(DATA TO EXAMINE begins)

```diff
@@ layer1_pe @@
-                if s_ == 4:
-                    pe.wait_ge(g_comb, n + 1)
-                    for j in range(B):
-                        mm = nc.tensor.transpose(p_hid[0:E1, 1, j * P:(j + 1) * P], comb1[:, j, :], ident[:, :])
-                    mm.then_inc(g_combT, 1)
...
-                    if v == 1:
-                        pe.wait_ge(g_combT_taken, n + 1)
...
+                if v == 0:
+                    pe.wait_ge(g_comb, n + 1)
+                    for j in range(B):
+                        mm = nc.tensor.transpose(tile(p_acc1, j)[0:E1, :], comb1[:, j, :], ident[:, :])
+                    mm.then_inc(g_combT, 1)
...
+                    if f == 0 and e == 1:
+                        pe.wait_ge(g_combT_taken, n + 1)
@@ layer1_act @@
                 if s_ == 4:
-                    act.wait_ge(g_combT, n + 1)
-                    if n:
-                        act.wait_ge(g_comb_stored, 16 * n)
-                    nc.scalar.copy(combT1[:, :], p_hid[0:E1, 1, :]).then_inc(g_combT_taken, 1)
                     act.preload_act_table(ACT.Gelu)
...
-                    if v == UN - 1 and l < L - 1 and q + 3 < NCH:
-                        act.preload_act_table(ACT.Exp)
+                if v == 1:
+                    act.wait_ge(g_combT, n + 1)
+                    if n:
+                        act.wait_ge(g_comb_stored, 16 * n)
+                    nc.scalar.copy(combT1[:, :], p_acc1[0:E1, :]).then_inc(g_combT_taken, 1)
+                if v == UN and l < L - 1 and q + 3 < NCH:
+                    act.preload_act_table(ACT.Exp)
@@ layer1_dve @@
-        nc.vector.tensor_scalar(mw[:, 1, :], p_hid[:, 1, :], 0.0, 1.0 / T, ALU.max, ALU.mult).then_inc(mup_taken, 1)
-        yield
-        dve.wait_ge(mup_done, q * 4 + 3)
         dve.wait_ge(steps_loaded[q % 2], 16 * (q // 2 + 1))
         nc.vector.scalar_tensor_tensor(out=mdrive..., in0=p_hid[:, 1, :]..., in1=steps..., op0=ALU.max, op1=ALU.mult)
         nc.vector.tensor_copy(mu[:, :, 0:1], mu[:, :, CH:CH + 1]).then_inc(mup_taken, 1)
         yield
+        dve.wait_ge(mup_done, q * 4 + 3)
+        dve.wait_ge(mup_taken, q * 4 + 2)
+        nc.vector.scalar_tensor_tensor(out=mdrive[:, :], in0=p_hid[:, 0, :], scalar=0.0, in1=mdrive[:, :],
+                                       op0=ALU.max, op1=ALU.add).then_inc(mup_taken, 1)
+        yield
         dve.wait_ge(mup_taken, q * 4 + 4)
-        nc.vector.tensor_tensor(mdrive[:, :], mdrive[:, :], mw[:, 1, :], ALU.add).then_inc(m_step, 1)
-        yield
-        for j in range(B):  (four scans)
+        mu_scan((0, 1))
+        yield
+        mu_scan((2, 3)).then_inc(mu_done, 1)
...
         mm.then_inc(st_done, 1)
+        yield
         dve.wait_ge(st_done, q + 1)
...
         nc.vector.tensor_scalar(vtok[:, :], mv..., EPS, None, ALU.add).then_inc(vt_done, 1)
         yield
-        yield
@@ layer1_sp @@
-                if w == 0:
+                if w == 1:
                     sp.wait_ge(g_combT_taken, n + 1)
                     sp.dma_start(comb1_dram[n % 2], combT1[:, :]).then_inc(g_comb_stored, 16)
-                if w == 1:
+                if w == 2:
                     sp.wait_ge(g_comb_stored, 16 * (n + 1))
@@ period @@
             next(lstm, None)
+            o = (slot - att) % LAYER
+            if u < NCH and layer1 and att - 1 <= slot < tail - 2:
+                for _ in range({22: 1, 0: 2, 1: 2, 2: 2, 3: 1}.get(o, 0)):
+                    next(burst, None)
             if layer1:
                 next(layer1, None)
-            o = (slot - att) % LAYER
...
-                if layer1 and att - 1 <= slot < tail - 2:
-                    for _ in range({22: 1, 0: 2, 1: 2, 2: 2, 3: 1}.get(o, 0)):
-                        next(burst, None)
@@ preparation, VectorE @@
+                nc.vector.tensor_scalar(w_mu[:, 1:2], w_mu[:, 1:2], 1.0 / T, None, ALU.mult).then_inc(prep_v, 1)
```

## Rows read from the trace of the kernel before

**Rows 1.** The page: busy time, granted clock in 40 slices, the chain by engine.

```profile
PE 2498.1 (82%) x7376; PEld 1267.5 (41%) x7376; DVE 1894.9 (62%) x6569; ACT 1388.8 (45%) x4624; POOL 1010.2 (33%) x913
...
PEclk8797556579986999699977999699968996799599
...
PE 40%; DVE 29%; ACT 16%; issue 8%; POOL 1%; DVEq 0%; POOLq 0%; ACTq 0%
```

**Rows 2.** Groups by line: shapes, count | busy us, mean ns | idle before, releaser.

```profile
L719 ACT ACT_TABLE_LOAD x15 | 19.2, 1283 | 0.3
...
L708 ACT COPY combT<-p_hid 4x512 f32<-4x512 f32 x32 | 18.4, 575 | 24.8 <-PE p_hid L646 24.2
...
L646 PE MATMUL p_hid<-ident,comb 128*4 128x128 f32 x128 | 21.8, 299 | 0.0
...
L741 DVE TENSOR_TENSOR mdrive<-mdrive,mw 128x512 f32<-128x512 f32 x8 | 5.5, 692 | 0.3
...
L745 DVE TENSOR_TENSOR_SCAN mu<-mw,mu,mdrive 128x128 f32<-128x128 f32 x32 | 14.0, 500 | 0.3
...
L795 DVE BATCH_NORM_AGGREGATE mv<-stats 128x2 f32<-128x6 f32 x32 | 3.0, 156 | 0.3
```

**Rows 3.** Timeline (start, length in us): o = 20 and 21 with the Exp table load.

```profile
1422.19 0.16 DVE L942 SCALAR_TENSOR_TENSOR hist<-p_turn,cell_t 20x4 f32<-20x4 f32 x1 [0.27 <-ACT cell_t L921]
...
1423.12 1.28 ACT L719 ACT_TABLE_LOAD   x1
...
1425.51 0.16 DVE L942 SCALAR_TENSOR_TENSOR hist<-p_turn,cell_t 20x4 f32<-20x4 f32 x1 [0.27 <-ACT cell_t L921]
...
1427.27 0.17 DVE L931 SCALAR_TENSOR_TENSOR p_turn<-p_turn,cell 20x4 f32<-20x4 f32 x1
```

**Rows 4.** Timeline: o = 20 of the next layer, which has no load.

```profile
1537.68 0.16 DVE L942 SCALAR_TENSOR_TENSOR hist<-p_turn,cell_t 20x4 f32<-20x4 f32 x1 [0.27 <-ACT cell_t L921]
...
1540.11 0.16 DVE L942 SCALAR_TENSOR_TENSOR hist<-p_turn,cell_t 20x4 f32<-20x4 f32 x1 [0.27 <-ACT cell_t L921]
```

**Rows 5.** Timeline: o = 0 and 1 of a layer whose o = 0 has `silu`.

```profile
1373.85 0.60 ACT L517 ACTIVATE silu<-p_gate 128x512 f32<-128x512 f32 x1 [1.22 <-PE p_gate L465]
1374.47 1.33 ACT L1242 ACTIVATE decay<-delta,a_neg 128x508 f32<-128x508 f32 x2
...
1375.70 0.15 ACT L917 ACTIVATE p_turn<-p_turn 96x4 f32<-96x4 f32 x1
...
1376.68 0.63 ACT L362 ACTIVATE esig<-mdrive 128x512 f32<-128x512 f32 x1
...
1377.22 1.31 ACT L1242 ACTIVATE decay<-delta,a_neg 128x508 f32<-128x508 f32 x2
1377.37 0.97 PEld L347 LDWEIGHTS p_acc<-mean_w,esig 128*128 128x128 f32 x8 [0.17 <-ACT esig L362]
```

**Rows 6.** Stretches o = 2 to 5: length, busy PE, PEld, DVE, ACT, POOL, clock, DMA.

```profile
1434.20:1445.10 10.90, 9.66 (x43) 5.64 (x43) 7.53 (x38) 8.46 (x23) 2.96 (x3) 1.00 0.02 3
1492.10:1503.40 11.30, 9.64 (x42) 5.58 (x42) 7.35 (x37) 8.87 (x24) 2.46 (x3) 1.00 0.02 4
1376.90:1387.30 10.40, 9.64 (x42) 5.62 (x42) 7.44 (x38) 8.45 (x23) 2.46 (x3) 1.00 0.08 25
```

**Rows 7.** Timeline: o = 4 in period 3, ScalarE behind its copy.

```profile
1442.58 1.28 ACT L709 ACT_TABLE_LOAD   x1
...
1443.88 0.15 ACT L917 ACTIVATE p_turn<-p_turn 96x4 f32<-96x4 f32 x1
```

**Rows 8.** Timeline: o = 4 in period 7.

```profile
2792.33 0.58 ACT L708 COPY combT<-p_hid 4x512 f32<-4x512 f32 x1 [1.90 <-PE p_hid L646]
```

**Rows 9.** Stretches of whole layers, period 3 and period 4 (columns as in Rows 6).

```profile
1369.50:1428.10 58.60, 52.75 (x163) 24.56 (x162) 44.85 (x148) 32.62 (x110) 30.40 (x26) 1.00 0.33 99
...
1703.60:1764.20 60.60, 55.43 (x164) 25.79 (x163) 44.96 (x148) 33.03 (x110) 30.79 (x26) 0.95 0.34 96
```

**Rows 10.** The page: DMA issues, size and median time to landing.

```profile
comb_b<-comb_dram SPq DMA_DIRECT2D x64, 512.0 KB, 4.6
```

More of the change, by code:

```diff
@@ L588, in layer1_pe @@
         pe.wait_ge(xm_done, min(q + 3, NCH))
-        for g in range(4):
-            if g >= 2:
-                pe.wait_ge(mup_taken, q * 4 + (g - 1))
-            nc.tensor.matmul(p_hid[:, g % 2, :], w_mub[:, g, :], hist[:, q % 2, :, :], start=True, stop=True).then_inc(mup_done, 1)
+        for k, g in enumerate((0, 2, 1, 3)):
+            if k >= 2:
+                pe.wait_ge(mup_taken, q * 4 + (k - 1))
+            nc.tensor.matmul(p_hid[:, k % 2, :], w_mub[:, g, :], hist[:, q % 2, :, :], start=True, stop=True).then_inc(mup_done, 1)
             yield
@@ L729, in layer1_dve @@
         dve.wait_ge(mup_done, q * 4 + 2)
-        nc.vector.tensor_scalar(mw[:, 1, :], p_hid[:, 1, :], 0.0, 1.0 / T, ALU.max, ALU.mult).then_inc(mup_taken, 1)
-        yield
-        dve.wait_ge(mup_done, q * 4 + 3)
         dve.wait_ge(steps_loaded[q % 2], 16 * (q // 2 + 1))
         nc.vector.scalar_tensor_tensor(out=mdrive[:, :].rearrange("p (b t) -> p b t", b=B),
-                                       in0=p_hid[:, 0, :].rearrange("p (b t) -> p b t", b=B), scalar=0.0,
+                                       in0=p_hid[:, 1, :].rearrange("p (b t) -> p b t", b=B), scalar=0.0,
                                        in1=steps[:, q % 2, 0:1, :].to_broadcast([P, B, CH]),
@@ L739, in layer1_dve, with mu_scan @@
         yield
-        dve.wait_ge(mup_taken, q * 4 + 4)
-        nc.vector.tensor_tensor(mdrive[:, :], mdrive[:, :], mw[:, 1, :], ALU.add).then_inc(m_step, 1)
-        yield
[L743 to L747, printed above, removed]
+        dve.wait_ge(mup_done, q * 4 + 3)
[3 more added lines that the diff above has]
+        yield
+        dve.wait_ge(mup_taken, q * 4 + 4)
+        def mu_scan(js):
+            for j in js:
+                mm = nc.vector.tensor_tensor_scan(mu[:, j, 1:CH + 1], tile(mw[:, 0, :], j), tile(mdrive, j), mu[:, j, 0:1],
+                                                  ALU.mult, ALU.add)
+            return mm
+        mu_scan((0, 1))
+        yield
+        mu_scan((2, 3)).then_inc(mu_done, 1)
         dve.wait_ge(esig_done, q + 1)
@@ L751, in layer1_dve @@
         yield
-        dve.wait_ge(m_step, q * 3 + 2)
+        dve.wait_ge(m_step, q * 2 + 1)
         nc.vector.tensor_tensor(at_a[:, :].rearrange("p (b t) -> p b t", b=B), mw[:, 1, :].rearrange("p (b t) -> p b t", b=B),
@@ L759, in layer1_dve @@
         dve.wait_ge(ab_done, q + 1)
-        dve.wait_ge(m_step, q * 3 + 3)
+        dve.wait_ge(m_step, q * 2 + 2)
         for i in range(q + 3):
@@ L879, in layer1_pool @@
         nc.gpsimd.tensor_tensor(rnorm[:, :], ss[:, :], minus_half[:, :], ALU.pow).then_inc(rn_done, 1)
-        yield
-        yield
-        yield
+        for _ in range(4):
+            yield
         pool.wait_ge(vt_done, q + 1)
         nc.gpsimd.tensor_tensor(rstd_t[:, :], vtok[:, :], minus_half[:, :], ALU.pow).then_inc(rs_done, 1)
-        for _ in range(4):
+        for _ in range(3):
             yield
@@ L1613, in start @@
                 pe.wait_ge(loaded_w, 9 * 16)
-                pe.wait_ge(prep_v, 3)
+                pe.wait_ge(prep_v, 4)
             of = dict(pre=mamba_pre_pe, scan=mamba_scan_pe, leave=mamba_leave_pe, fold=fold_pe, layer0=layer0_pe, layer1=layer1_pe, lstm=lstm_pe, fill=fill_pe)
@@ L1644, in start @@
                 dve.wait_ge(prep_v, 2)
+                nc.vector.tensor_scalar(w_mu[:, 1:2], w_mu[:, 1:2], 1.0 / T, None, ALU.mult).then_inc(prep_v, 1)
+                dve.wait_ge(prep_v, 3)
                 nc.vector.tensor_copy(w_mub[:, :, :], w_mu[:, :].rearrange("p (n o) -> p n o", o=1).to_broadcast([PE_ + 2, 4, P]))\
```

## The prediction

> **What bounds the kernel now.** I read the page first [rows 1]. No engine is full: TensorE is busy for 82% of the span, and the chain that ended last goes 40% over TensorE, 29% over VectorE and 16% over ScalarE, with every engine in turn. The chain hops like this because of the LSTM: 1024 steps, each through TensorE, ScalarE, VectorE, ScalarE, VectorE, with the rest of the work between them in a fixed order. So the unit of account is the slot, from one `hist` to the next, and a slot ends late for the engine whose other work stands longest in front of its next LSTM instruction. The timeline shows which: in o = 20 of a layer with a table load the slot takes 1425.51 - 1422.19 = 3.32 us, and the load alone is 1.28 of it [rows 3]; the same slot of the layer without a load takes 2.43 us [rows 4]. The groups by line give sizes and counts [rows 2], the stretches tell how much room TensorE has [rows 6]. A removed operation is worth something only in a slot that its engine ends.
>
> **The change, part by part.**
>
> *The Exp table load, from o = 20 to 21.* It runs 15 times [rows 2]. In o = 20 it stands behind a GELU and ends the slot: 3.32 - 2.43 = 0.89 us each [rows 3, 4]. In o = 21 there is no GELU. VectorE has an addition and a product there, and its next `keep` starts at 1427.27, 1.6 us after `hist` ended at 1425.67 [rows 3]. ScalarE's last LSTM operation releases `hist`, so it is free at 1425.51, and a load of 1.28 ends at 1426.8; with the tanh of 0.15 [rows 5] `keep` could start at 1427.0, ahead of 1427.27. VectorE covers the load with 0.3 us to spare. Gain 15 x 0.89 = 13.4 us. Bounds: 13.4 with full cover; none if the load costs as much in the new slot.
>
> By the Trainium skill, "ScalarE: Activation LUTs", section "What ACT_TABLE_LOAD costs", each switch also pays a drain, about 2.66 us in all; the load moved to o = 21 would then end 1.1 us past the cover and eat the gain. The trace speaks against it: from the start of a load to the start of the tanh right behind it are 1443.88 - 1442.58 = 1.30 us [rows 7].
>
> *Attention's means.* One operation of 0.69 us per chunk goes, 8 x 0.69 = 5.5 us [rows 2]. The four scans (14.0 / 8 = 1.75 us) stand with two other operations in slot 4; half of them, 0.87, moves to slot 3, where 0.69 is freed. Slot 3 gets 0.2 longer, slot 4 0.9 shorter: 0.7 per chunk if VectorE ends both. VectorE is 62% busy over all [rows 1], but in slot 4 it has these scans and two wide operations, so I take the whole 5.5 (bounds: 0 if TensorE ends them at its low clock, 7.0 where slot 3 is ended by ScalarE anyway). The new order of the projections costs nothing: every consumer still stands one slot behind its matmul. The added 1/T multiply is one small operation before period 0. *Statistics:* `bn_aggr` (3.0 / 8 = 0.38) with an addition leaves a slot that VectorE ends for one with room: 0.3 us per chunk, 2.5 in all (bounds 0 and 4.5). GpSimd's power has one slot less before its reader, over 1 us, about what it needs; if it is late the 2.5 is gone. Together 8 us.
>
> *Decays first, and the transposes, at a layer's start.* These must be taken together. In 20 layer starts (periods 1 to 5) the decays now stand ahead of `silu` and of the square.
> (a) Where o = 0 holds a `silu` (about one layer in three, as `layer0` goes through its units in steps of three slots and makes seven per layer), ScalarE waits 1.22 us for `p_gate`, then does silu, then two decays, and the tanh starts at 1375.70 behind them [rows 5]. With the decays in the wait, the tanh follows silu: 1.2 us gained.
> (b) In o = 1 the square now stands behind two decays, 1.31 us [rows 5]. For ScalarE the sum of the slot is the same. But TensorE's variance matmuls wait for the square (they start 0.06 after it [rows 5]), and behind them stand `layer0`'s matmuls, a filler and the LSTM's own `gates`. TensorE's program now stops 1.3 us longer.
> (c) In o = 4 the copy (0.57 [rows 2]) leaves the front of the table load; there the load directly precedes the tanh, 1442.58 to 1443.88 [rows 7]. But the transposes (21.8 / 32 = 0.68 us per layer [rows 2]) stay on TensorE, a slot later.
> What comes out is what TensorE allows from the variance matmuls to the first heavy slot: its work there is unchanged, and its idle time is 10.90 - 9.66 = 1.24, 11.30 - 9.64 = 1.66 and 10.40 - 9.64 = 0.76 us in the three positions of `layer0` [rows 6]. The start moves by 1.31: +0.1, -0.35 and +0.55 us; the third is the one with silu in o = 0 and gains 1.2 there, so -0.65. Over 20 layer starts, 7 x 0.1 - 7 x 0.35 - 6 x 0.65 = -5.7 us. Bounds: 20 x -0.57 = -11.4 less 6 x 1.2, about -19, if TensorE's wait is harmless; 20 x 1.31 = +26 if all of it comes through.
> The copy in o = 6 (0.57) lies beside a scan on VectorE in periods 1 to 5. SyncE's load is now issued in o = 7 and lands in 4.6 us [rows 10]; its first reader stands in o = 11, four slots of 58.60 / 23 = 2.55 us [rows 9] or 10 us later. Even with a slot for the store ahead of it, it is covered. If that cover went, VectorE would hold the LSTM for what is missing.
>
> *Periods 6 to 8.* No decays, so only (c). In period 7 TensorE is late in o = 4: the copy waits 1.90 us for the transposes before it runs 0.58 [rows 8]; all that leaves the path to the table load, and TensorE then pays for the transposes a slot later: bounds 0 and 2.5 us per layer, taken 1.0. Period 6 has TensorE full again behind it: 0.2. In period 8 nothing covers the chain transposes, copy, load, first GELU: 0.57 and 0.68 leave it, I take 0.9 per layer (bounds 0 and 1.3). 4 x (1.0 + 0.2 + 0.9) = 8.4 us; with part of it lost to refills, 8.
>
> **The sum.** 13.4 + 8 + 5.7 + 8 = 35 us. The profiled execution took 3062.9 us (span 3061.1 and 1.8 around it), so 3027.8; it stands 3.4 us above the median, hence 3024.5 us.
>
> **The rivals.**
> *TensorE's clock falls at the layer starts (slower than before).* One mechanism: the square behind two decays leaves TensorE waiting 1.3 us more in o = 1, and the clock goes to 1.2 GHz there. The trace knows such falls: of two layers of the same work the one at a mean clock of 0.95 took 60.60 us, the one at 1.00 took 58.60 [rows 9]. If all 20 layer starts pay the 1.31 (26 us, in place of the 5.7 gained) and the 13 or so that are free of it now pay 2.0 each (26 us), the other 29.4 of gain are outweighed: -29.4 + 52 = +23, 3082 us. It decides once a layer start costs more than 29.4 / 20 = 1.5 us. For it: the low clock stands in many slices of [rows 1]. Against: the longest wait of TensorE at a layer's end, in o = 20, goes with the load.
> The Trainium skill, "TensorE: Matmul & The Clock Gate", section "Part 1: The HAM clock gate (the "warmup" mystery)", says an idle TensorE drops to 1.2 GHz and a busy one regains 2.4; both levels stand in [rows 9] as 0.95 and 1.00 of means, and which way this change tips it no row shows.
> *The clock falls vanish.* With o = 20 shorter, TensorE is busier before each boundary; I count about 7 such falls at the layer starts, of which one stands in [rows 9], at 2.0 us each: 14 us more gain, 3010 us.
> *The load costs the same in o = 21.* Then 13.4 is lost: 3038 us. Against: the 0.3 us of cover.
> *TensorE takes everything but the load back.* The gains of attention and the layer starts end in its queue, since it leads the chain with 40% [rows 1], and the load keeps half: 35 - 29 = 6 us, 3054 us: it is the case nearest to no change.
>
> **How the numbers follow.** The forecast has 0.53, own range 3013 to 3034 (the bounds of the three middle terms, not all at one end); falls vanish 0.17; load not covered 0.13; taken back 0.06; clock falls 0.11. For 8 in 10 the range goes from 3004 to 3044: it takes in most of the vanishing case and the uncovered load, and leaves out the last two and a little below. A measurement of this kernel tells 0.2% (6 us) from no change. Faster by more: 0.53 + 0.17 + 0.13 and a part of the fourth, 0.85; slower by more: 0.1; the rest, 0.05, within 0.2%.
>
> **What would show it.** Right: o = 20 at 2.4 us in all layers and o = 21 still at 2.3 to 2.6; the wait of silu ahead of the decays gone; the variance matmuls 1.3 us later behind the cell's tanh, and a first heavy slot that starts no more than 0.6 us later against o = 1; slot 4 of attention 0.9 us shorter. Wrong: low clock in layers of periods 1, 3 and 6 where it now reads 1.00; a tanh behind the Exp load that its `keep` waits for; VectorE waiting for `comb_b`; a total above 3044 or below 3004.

(DATA TO EXAMINE ends)

**TASK INSTRUCTIONS:** Working from the entries above, return all lines that contain "transposes".

**ANSWER TO THIS TASK:**
> *Decays first, and the transposes, at a layer's start.* These must be taken together. In 20 layer starts (periods 1 to 5) the decays now stand ahead of `silu` and of the square.
> (c) In o = 4 the copy (0.57 [rows 2]) leaves the front of the table load; there the load directly precedes the tanh, 1442.58 to 1443.88 [rows 7]. But the transposes (21.8 / 32 = 0.68 us per layer [rows 2]) stay on TensorE, a slot later.
> *Periods 6 to 8.* No decays, so only (c). In period 7 TensorE is late in o = 4: the copy waits 1.90 us for the transposes before it runs 0.58 [rows 8]; all that leaves the path to the table load, and TensorE then pays for the transposes a slot later: bounds 0 and 2.5 us per layer, taken 1.0. Period 6 has TensorE full again behind it: 0.2. In period 8 nothing covers the chain transposes, copy, load, first GELU: 0.57 and 0.68 leave it, I take 0.9 per layer (bounds 0 and 1.3). 4 x (1.0 + 0.2 + 0.9) = 8.4 us; with part of it lost to refills, 8.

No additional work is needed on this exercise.